**Brief:**
Scan the entries for the word "transpose". Every line that has it should be copied.

**Study material:**
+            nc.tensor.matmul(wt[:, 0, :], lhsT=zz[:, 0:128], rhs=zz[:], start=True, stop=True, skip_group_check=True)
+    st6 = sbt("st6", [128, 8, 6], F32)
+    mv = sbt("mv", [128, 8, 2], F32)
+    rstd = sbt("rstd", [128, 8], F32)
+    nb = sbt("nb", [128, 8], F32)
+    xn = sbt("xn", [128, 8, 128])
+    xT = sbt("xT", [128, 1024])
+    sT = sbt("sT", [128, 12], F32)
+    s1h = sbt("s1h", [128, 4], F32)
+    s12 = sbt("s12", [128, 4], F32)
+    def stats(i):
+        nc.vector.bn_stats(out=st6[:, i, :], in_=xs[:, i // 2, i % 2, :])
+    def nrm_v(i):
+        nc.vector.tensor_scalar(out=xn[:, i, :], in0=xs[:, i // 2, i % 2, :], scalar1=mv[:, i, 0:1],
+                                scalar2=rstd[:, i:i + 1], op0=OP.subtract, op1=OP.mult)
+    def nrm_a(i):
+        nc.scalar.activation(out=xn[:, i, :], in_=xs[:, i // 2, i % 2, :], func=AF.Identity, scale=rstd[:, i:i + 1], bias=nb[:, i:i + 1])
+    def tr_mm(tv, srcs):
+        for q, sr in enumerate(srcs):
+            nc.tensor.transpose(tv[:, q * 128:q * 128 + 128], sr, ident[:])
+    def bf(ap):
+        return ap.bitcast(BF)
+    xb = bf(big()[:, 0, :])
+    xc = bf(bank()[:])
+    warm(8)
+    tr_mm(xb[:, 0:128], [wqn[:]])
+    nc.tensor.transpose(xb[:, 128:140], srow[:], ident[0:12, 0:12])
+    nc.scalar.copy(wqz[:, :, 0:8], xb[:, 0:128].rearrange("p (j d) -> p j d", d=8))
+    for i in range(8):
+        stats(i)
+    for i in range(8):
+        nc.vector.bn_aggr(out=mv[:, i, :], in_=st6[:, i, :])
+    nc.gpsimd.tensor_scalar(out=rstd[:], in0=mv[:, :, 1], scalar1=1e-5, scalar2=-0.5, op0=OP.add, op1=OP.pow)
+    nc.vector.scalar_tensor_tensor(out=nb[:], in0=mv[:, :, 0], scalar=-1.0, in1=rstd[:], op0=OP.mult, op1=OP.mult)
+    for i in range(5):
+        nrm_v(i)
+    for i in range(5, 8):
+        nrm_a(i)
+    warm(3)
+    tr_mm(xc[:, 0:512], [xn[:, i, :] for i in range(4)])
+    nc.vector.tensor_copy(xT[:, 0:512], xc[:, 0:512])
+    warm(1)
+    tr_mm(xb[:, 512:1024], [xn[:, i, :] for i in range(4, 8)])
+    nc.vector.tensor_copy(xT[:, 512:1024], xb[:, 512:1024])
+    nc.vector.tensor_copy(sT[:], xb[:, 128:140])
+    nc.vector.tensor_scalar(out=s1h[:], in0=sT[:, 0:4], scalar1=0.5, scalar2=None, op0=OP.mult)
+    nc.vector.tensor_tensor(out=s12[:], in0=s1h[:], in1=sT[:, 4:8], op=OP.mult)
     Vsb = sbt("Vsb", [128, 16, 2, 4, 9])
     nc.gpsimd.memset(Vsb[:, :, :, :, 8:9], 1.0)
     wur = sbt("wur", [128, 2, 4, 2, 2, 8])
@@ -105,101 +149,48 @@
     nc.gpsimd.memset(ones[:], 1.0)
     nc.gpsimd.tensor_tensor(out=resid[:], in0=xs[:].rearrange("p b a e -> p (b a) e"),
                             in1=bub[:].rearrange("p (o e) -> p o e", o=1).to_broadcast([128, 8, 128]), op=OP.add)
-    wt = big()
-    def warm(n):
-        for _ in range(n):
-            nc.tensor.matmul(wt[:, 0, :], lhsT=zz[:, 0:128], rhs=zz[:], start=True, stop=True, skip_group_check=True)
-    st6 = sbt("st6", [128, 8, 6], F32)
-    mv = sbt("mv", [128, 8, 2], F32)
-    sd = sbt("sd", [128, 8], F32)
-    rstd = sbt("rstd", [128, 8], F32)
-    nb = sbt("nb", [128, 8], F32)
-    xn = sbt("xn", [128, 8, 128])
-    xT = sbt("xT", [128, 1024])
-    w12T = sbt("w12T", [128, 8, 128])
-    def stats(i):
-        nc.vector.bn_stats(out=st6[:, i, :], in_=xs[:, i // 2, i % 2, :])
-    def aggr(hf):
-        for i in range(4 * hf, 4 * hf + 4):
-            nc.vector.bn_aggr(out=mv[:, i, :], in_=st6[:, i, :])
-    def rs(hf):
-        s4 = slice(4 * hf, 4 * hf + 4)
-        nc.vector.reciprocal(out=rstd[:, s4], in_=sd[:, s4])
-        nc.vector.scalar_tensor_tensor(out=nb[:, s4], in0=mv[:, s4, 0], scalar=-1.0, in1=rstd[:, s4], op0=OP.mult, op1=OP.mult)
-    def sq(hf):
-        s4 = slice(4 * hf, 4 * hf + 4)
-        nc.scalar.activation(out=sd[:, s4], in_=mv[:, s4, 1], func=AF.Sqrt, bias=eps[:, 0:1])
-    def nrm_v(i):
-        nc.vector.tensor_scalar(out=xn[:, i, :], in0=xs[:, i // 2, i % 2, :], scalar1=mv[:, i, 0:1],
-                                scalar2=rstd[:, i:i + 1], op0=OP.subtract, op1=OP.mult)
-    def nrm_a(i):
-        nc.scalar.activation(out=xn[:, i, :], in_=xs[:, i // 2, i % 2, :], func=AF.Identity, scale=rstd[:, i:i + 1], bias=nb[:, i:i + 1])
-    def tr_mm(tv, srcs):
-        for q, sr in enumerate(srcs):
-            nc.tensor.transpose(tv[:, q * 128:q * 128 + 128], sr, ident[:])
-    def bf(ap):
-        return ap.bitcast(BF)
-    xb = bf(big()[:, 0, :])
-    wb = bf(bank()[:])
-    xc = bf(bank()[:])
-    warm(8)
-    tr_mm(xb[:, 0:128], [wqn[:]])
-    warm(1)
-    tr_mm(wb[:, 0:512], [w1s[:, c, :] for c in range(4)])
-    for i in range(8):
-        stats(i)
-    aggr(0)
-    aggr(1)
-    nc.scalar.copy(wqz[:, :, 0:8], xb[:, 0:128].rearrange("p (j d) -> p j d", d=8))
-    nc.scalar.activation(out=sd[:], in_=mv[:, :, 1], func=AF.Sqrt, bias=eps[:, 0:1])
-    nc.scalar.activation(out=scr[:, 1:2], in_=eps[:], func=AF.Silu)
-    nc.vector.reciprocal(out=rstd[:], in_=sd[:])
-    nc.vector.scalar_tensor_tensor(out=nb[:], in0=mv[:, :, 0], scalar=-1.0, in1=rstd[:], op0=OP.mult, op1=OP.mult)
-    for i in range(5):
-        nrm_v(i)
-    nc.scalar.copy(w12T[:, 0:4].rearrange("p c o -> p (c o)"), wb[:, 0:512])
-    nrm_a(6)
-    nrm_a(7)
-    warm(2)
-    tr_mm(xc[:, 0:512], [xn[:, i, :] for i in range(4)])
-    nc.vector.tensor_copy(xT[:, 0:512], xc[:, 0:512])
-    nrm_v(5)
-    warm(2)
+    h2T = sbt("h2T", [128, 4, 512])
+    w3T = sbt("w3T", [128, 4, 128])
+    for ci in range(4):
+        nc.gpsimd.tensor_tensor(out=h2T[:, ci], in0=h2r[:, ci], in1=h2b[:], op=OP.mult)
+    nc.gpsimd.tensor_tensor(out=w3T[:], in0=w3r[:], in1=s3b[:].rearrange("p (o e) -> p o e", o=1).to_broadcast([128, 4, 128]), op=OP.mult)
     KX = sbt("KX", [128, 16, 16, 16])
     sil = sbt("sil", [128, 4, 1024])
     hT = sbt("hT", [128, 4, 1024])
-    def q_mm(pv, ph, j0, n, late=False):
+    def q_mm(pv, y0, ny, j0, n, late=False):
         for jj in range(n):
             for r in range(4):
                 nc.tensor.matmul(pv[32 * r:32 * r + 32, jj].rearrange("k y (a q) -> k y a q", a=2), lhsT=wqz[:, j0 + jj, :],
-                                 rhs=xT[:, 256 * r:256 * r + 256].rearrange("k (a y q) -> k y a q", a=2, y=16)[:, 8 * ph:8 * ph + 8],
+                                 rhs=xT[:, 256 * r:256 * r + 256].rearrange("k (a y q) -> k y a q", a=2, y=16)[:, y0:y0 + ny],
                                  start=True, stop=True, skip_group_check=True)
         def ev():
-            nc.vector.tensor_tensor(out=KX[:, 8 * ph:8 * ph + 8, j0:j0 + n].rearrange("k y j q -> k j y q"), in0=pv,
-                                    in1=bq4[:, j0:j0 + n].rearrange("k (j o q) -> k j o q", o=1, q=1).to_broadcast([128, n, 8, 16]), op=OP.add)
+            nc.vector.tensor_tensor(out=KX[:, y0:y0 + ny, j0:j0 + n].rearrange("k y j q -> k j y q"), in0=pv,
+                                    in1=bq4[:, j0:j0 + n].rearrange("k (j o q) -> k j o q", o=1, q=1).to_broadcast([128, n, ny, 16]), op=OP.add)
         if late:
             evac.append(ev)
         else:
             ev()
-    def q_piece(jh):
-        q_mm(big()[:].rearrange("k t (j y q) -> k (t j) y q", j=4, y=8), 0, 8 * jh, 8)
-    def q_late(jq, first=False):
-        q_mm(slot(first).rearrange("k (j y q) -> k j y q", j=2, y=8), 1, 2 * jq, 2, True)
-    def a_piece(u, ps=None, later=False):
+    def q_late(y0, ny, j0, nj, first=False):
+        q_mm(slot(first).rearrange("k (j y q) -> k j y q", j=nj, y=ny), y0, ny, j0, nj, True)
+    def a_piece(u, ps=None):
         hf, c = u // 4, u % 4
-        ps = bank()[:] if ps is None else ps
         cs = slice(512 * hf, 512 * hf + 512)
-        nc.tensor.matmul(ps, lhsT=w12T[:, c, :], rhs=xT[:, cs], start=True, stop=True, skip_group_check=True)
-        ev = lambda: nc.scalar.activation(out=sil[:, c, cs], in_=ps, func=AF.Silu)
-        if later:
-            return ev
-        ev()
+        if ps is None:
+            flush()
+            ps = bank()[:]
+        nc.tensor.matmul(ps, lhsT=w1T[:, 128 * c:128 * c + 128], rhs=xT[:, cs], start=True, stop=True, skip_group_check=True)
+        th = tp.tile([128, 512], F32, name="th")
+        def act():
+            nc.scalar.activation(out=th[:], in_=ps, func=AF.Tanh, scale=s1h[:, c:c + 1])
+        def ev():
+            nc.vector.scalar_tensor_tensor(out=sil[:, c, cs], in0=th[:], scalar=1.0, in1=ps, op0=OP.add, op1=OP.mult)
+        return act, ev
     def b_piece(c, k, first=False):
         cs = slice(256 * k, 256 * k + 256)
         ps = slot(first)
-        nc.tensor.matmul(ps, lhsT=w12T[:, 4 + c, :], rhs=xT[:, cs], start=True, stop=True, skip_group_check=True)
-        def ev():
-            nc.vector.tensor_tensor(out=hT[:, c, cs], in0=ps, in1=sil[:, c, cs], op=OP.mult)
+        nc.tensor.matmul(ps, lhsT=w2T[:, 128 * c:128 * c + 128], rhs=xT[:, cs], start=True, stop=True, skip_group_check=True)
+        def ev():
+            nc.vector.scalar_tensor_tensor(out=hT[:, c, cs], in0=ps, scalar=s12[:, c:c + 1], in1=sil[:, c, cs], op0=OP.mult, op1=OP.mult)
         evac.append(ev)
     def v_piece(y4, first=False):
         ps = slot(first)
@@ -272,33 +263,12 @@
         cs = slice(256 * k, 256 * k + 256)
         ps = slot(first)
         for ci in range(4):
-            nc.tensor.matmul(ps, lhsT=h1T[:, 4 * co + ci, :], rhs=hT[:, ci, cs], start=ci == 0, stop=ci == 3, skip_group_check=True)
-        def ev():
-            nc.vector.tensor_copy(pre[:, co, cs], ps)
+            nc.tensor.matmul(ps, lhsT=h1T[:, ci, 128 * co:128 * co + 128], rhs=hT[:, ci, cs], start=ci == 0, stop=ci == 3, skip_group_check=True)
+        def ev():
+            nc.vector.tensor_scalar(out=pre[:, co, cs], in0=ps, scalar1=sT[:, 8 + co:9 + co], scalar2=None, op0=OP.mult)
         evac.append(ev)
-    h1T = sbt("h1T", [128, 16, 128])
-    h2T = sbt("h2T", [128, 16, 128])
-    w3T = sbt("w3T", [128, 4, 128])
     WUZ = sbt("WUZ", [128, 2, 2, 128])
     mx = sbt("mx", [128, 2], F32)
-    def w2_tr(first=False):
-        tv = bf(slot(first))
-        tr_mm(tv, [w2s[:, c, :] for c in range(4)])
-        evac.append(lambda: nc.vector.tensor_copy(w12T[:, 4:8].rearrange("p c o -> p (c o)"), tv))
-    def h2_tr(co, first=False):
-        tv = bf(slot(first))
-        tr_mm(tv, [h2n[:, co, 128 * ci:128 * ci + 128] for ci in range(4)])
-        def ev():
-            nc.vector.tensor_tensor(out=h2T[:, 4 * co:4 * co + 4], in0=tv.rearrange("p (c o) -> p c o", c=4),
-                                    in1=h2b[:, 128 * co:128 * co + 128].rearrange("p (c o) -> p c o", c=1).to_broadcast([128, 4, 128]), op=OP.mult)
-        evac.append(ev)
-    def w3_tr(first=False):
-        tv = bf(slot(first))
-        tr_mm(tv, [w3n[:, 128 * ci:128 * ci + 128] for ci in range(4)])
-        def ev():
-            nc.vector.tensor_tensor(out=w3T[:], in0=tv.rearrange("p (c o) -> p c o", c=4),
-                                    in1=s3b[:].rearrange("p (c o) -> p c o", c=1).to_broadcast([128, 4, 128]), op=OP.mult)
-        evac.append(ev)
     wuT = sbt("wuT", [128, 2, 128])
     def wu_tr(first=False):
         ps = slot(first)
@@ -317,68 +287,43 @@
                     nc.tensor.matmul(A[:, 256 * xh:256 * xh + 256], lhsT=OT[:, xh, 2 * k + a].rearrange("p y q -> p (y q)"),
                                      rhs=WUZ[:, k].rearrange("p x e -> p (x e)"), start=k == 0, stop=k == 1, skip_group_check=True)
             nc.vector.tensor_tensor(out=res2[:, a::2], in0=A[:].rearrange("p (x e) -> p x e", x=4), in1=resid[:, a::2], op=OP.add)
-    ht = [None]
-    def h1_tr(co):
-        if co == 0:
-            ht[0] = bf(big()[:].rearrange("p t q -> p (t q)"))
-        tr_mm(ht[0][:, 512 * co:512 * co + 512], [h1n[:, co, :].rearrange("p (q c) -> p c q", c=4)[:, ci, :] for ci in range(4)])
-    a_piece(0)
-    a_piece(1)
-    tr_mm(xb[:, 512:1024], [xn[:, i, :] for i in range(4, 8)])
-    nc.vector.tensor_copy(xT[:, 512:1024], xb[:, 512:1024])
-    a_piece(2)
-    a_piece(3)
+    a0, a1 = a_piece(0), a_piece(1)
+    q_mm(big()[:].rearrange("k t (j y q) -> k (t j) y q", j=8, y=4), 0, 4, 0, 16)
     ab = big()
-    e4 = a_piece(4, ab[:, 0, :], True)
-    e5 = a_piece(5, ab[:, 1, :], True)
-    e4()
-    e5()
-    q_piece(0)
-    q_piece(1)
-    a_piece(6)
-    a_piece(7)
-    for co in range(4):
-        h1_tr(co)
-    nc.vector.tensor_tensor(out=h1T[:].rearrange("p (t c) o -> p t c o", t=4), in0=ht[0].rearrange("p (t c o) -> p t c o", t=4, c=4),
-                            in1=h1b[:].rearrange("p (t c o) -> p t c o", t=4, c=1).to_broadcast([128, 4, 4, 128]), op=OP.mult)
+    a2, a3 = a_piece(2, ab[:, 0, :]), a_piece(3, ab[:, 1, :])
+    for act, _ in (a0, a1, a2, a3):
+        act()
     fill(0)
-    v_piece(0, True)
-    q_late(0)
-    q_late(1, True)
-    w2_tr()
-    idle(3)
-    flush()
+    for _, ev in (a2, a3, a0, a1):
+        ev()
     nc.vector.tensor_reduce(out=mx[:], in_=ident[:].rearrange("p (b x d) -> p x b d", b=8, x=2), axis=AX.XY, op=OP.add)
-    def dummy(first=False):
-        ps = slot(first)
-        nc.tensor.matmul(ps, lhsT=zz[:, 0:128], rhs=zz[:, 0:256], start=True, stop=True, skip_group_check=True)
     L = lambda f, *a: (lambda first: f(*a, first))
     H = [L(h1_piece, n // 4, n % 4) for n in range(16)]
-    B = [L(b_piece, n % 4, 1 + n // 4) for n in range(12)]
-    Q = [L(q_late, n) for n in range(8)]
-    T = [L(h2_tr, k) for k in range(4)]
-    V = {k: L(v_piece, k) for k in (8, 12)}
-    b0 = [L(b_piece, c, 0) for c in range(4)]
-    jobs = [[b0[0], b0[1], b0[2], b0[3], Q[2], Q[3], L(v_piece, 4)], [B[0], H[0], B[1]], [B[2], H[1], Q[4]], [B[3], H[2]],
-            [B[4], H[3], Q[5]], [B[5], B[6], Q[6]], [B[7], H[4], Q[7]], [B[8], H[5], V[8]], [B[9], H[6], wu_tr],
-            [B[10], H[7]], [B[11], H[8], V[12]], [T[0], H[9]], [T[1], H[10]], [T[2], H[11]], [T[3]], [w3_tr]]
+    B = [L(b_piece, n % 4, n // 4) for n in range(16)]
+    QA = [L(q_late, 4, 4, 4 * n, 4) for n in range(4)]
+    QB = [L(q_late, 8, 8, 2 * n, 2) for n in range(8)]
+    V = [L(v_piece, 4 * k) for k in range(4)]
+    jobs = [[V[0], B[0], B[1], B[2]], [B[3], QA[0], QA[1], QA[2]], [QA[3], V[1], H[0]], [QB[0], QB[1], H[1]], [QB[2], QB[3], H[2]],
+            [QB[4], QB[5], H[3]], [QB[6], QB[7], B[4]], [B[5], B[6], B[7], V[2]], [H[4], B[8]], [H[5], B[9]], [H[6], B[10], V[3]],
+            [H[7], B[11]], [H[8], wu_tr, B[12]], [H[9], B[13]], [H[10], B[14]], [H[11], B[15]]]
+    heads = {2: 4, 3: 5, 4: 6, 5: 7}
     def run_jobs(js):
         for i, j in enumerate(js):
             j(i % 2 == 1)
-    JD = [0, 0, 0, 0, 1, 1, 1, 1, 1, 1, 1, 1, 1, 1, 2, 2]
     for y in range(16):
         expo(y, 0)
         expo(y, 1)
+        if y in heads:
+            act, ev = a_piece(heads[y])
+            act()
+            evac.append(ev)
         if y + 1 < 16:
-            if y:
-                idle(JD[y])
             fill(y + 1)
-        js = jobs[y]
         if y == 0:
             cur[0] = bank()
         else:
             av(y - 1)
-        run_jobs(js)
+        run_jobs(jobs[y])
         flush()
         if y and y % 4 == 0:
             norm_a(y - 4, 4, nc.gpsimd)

**Reply:**
+            nc.tensor.transpose(tv[:, q * 128:q * 128 + 128], sr, ident[:])
+    nc.tensor.transpose(xb[:, 128:140], srow[:], ident[0:12, 0:12])
-            nc.tensor.transpose(tv[:, q * 128:q * 128 + 128], sr, ident[:])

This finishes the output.